Apr 14, 20269 min read

How to build a customer-support AI agent for SaaS

Architecture, guardrails, eval loop, and the deflection math that justifies it. The playbook we use for B2B SaaS clients.

agents
saas
rag

Why support agents are the SMB's wedge into AI

Customer-support volume scales linearly with revenue, but the answers don't. 70% of tier-1 tickets are repeat questions your docs already answer — but no user reads docs. An AI agent that reads the docs for them deflects that 70%, and the back half (the ones humans should actually touch) gets routed cleaner.

The architecture we ship

A production support agent has six moving parts. Most "AI chatbot" attempts skip three of them and wonder why the thing hallucinates.

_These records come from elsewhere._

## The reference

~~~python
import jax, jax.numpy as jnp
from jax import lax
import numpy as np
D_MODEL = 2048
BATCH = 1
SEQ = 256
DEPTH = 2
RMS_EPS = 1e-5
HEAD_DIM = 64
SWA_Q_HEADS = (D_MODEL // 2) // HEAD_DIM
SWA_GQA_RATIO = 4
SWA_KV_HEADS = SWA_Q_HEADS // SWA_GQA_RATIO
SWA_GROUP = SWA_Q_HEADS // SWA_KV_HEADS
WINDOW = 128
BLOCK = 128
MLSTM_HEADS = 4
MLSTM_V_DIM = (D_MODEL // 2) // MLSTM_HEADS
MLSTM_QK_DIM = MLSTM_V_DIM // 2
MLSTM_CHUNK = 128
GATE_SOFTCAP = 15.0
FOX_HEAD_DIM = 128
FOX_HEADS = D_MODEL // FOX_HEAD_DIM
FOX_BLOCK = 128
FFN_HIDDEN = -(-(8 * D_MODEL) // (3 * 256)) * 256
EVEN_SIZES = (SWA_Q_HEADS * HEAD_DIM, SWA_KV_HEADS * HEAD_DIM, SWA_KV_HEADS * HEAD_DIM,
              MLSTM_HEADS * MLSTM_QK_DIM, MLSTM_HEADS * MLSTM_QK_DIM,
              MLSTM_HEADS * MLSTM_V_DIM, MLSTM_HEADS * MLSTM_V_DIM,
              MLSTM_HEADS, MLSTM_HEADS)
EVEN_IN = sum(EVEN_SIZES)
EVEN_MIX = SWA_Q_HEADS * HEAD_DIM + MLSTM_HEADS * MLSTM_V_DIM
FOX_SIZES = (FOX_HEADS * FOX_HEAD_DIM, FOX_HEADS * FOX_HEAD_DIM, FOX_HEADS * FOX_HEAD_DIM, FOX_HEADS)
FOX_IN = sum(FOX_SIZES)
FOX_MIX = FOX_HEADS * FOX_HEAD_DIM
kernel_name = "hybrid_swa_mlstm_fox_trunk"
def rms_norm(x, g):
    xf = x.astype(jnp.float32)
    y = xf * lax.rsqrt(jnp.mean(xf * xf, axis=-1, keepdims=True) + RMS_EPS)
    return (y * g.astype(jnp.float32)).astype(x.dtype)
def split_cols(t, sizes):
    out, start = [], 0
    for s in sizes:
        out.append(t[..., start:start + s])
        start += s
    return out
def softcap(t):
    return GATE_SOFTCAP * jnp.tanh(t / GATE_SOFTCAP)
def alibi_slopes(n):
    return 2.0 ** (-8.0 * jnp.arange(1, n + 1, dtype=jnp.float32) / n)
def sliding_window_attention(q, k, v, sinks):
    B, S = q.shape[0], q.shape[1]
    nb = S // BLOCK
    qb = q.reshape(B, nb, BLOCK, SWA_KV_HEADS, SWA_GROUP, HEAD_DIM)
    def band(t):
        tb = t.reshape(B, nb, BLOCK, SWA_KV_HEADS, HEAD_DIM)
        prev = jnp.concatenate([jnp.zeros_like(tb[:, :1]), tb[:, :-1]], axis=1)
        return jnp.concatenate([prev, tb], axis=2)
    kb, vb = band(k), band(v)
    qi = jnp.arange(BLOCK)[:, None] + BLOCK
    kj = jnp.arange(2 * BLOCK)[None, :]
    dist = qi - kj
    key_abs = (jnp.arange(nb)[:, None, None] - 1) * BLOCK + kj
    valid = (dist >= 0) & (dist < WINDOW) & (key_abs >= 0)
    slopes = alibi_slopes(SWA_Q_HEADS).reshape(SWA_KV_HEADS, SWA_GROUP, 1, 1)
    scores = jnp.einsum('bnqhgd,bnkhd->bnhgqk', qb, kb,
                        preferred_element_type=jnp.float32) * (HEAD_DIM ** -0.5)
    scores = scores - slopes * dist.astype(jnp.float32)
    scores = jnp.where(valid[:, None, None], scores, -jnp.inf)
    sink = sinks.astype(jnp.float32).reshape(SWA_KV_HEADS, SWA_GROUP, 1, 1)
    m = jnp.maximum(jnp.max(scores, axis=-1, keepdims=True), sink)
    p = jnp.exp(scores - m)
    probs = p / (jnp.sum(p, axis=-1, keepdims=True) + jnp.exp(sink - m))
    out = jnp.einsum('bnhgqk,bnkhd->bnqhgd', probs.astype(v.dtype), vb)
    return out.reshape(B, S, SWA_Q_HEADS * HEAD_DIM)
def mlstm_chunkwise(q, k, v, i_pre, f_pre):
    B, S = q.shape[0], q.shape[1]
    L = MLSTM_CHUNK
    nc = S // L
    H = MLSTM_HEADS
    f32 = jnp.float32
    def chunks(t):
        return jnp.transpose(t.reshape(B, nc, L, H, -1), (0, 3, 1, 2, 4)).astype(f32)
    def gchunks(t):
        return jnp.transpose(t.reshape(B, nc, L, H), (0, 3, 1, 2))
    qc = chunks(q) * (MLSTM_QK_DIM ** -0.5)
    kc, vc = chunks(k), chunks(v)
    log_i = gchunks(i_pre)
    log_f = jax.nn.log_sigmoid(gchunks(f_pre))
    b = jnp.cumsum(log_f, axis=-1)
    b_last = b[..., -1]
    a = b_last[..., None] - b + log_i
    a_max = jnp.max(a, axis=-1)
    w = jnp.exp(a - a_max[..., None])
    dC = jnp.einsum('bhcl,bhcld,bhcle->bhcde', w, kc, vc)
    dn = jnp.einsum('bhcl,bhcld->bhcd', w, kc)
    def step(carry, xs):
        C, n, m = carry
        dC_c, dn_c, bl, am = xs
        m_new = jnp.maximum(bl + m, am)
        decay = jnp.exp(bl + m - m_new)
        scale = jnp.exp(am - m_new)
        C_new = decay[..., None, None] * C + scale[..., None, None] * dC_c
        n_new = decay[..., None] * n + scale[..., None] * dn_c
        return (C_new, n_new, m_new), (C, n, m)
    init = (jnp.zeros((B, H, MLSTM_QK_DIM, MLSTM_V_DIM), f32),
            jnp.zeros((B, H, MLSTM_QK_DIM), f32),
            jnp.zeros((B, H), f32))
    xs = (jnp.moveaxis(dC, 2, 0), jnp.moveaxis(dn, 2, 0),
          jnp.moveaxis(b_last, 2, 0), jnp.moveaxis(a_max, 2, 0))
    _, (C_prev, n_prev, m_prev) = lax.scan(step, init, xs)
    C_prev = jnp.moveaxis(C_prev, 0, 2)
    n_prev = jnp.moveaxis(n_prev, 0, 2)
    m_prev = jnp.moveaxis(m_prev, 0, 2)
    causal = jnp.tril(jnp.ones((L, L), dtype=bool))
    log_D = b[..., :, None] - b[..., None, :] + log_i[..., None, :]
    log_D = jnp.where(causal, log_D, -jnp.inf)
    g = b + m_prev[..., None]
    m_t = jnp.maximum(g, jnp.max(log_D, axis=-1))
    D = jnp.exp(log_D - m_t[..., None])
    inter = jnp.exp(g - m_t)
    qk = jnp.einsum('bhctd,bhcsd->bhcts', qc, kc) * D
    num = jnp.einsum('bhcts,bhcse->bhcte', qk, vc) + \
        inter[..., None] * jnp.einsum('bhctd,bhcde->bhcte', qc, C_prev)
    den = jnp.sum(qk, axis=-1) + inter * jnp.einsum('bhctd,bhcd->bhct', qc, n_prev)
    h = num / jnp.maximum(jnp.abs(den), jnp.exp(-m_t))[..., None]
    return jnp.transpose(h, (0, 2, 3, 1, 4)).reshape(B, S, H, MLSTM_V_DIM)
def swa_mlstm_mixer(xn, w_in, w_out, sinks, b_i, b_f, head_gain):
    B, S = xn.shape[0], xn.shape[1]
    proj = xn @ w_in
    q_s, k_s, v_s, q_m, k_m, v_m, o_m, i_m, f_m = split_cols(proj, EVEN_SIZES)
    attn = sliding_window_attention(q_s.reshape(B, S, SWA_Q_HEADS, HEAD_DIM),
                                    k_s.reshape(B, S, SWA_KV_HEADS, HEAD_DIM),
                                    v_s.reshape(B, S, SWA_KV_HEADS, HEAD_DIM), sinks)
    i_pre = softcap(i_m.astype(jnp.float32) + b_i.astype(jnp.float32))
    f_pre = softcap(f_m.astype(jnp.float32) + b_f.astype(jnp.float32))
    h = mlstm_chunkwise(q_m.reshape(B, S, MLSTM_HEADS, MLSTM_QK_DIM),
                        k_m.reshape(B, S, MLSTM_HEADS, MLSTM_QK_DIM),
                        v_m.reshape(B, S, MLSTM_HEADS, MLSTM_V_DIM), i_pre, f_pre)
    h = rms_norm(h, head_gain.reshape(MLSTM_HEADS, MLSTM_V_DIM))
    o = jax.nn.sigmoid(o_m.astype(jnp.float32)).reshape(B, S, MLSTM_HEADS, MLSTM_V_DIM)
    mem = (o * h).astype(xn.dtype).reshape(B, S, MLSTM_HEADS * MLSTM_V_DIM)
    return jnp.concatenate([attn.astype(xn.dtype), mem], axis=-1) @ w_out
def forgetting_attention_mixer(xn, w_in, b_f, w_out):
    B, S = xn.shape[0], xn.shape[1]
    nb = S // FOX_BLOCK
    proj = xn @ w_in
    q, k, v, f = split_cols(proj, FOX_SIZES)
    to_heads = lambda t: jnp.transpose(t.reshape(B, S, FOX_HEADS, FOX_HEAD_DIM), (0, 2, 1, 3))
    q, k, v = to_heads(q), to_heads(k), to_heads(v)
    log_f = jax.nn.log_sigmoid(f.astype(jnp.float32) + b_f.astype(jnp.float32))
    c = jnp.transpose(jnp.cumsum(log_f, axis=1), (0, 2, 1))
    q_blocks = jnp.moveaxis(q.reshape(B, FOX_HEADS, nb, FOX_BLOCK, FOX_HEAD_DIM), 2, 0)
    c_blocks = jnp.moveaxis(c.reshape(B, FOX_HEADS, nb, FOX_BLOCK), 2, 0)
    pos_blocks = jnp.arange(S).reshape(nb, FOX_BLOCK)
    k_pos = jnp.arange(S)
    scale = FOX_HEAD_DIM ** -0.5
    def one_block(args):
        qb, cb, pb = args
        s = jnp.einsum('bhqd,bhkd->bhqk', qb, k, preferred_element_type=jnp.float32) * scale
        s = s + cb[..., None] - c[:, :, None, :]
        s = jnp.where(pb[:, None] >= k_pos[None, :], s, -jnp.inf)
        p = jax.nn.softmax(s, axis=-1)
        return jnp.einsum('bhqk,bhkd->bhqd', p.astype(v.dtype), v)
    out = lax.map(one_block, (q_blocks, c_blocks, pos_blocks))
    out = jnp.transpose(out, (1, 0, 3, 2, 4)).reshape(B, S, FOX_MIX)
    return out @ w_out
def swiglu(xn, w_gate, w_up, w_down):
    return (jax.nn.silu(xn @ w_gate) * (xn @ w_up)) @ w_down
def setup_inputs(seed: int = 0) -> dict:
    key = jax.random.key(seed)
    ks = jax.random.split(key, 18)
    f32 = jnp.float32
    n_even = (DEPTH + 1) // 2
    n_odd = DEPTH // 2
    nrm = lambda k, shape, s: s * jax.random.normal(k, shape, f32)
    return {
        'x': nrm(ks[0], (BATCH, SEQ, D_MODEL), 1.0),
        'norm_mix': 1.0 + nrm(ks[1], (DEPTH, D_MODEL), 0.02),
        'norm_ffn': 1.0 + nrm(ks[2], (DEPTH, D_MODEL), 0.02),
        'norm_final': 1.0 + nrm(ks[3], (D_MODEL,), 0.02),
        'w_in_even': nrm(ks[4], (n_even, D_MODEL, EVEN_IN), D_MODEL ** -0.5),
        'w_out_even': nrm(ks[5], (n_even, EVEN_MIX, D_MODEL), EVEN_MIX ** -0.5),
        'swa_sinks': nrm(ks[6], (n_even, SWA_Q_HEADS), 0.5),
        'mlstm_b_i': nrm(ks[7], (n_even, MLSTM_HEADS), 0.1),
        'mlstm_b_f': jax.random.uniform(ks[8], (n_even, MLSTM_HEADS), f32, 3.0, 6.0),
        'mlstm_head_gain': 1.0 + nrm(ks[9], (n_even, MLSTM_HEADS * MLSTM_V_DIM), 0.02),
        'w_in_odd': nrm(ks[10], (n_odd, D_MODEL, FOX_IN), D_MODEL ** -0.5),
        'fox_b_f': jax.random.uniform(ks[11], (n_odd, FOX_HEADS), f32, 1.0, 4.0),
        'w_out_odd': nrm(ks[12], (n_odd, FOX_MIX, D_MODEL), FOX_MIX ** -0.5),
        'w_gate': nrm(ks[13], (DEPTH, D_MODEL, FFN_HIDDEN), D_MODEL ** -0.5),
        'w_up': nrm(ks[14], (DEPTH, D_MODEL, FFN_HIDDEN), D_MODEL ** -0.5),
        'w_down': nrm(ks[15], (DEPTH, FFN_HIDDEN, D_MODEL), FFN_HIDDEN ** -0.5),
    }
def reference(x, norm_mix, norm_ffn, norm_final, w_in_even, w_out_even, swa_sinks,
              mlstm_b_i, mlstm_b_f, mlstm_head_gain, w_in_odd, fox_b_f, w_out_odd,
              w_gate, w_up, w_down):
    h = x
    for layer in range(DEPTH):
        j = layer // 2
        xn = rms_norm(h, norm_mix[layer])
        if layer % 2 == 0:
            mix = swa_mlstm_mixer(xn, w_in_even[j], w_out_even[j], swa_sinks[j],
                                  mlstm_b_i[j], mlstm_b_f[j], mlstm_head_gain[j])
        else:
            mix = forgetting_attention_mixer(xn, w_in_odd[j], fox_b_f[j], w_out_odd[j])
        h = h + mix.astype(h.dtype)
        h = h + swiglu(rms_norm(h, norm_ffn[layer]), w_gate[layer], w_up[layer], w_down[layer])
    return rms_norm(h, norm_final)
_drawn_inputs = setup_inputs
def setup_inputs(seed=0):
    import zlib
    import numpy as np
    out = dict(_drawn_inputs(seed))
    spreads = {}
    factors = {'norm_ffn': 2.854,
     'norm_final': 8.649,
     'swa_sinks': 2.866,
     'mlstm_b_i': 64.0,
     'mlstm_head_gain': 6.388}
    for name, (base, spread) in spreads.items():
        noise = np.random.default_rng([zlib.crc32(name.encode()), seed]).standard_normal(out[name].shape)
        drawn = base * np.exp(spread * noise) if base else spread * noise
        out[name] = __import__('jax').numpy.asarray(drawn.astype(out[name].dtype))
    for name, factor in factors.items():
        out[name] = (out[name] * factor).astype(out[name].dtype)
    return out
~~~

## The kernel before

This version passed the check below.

Intent classifier — routes the ticket into resolvable / needs-human / docs-gap / feature-request.
Retrieval — hybrid search (BM25 + vector) over your docs, with reranking. Citations required.
Answer generation — Claude or GPT, prompted to refuse when retrieval confidence is low.
Escalation path — a confidence threshold and a human queue. Non-negotiable.
Eval loop — 200 historical tickets replayed weekly. Drift kills support bots quietly.
Cost telemetry — every conversation logged with token cost, deflection outcome, CSAT.

Skip the eval loop and you'll ship a great demo that's silently degraded in 90 days.

The hard parts

The model is not the hard part. The hard parts are:

Knowing when not to answer. A good support agent says "I'm not sure — let me route this to a human" more often than it answers.
Multi-turn state. "I tried that, didn't work" needs to remember what 'that' was.
Tool use. The agent often needs to look up the user's account, recent activity, or feature flags before it can answer. That means scoped read access to your systems.

What this costs to build

For a B2B SaaS with a few hundred tickets/week and a moderate docs base, a Fixed-fee Sprint runs 5–8 weeks and includes the eval loop and the first three months of tuning. After that, most clients move to a Monthly Retainer for ongoing eval coverage as the product changes.

If your docs are a mess, add 2 weeks for a docs cleanup pass — without it, the agent's only as good as what it can retrieve.

Start with deflection math

Before you build, do the math. Tickets per week × avg handle time × loaded support cost = the dollar volume of tier-1 you're paying for. A working support agent deflects 30–60% of that. If the deflection dollars beat the build + ongoing ops cost in under 9 months, build it. If not, the docs cleanup might be the better project.